Jogados ao Chão

segunda-feira, 17 de maio de 2010
(Lamara Disconzi)



Dona Marina bate com a vassoura na parede. Moleques idiotas. Sabe que eles nunca vão ouvir, mas bate mais uma vez mesmo assim. E outra. Balança a cabeça.
Antônio já está jogado num dos sofás entorpecido da amarelinha, da verdinha, da roxinha... Enfim, todas aquelas cores que enxergava agora. Ele ouve um tuc-tuc-tuc vindo da parede, mas a música está muito alta e ele está muito chapado. Ignora.
Matias entra na festa com cautela. É sua primeira vez aqui e sabe que o grupo é muito receptivo com o seu, com qualquer tipo de gente. Mas mesmo assim, ressabiado do jeito que é, adentra de mansinho aquela horda de prazeres lícitos e ilícitos tentando encontrar um canto onde possa se sentir mais à vontade. Vaga.
Dona Marina chama a policia uma, duas, três vezes. O homem bem humorado, “maldito seja” ela pensa, explica que são apenas alguns jovens querendo se divertir. Ela mesma nunca fora jovem? Antes que ela possa explicar que no seu tempo as coisas eram bem, bem diferentes, o policial desliga o telefone. Antes de hoje. Antes de ela ter 60 anos, era colégio militar, tarefas... no máximo um baile ou casamento arranjado. Mas Dona Marina não termina seu pensamento. A festa está cada vez mais alta.

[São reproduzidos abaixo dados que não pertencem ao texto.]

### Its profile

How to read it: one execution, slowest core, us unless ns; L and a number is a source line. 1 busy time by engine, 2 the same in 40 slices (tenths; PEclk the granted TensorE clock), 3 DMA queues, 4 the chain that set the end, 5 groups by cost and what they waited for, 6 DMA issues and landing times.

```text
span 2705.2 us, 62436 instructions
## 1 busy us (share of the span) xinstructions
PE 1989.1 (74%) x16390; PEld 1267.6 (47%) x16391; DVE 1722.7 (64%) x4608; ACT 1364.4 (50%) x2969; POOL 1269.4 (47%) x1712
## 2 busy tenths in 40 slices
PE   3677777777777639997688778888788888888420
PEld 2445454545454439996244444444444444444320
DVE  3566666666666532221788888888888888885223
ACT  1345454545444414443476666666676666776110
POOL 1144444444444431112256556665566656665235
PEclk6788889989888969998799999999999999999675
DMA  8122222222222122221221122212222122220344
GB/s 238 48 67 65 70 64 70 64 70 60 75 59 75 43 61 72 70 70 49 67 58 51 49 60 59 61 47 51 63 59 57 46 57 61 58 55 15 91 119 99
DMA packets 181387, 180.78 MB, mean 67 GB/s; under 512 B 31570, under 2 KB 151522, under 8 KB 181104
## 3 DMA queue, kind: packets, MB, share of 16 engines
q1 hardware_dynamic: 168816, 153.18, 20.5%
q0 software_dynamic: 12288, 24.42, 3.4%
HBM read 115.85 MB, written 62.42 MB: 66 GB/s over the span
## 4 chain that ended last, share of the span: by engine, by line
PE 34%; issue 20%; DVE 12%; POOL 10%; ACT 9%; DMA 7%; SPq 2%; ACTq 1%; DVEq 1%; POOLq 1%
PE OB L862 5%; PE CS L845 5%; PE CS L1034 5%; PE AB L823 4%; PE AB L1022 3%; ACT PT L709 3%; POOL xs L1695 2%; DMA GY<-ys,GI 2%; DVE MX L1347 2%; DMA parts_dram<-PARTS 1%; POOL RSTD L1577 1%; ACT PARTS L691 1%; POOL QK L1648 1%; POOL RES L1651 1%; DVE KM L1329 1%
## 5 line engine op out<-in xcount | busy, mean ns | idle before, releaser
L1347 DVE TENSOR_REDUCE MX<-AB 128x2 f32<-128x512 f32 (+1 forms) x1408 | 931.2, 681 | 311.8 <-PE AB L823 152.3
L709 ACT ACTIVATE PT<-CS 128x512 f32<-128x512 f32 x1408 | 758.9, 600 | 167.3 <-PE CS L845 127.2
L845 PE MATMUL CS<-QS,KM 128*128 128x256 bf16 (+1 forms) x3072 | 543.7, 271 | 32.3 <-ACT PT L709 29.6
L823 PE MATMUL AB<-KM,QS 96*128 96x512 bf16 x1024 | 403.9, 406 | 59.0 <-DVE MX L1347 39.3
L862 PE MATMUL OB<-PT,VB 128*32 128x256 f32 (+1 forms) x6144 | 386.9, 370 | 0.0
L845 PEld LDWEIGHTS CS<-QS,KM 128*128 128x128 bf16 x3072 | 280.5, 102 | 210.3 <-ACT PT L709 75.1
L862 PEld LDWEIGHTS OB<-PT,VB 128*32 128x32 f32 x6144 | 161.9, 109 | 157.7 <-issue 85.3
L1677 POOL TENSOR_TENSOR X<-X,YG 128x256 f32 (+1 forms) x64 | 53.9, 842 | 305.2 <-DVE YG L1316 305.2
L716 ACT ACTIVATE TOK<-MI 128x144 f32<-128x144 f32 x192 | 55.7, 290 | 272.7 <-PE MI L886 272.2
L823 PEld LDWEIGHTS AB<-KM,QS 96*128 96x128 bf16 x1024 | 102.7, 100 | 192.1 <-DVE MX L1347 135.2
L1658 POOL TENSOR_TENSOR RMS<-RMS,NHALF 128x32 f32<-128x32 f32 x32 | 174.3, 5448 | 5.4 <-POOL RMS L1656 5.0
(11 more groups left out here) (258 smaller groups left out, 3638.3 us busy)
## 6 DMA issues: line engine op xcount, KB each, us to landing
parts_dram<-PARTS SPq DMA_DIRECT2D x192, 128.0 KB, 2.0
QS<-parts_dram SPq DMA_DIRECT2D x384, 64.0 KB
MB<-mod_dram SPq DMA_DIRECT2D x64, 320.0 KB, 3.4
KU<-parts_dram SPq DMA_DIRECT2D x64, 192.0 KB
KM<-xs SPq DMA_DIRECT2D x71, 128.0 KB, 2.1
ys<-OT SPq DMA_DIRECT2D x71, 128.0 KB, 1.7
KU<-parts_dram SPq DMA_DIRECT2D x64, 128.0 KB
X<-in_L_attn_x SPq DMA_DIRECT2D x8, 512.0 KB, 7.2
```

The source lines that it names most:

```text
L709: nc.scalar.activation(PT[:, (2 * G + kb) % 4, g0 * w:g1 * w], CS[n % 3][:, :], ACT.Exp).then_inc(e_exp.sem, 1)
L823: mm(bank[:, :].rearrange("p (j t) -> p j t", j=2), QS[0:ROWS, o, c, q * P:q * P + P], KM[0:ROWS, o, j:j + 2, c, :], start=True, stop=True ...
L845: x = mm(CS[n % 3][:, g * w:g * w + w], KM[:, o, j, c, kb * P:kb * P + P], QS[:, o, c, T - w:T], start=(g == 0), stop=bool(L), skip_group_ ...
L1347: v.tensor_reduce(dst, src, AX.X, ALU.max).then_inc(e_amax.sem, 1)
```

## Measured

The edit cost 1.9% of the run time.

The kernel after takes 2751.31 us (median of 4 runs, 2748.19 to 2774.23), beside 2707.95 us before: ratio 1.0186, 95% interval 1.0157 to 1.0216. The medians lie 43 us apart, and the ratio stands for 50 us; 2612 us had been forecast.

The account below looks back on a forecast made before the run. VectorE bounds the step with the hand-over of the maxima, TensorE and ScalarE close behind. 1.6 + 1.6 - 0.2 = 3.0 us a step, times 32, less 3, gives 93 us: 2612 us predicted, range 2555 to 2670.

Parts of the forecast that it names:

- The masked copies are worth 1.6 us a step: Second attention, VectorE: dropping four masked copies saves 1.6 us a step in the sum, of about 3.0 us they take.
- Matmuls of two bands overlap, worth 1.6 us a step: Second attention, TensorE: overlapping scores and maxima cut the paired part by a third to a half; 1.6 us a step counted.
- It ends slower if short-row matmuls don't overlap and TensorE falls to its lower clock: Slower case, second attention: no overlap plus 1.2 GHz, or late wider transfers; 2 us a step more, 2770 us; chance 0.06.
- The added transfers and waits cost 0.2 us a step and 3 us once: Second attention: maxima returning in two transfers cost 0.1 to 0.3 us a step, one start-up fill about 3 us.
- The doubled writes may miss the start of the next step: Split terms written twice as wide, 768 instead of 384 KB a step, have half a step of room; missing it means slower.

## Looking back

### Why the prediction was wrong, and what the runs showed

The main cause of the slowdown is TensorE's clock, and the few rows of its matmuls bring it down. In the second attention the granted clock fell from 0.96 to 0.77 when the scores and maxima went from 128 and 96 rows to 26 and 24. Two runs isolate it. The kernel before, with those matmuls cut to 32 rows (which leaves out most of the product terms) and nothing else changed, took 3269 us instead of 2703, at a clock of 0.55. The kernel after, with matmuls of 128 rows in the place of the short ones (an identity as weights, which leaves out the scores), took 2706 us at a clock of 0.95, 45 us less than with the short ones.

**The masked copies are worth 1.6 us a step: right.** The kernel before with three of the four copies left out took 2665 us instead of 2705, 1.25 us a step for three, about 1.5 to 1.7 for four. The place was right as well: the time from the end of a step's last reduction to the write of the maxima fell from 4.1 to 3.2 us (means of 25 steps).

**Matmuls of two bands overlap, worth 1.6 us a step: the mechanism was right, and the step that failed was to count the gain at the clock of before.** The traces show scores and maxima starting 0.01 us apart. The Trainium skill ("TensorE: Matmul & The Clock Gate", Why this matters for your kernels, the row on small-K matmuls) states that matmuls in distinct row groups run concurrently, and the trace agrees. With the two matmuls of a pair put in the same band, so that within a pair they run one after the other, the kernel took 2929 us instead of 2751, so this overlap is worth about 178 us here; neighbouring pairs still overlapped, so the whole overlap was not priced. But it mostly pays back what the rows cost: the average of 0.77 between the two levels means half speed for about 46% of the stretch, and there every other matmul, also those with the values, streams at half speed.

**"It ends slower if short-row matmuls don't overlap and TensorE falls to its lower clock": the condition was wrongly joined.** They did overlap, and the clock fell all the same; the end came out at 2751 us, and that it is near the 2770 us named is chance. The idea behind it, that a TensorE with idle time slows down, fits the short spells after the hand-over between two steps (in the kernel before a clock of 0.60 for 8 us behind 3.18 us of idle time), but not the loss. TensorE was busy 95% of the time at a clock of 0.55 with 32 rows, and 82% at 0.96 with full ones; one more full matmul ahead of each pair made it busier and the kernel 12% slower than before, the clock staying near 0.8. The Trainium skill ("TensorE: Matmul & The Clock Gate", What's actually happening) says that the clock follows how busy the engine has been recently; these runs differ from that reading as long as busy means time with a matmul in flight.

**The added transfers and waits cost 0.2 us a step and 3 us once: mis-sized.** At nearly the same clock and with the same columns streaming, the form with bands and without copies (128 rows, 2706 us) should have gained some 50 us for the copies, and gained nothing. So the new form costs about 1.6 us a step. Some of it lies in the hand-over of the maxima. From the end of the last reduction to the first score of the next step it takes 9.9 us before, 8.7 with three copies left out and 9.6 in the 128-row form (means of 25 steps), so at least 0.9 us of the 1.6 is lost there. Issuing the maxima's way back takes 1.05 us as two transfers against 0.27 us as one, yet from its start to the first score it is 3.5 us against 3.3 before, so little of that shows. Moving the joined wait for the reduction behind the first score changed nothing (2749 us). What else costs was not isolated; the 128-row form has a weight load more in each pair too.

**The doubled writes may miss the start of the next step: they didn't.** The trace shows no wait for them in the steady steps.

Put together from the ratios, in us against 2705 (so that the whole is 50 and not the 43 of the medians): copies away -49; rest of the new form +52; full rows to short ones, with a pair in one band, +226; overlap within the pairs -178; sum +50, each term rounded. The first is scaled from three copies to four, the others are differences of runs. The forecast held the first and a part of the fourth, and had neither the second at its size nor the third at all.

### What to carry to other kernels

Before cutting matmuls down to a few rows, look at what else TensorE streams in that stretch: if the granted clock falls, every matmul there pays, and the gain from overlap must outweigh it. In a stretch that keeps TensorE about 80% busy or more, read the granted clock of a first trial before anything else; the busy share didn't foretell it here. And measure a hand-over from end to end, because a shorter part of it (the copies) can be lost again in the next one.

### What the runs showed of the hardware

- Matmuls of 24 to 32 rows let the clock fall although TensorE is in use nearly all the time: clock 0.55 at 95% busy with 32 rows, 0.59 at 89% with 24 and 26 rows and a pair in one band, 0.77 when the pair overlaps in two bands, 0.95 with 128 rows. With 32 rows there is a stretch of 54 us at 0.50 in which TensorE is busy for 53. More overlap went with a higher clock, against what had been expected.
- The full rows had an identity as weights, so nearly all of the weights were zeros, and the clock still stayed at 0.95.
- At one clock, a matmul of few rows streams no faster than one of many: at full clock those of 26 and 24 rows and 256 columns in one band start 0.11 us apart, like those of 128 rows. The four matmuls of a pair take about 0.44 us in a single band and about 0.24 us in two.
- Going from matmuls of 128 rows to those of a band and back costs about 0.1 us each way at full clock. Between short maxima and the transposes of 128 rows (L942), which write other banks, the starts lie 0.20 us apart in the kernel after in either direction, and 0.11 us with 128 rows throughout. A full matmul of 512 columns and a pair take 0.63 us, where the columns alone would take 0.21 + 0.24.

Antônio continua sentado. Passam-lhe mais um baseado. Por que não? Ele não vai dirigir. Não manco daquele jeito. Traga com vontade e com cada tragada esquece um pouco mais de como sua carreira havia acabado por um tombo idiota, num cavalo idiota, por causa do lodo idiota na chuva idiota. Agora era um manco que trabalhava num mercadinho de cidade grande e não em uma fazenda grande em uma cidade pequena. Isso já há 10 anos.
Matias continua zanzando pela festa se sentindo estranho. Aqueles não são seus amigos. Ele não tem amigos. Ouviu falar dessa festa e sua mão havia encorajado o garoto de 15 ano a comparecer. Agora estava ali. Se sua mãe soubesse. Imagina se descobrisse que o perfeitinho do filho era gay e que nesse momento estava numa festa com todos os tipos de entorpecentes conhecidos pelo homem? Resolve aceitar as bebidas que estão lhe dando. Por mais que tente não consegue se sentir à vontade. Ali ou em qualquer outro lugar. Vai para a sacada.
Dona Marina está jogada no chão, ao lado do telefone, a mão dura ainda segurando a vassoura. Não mais ouve a festa.
Antônio, também no chão, depois das amarelinhas, verdinhas e roxinhas tem a boca cheia de espuma branca. Esquece completamente que é manco.
Matias, mais uma vez, não se enturmou. E também foi parar no chão. 17 andares abaixo.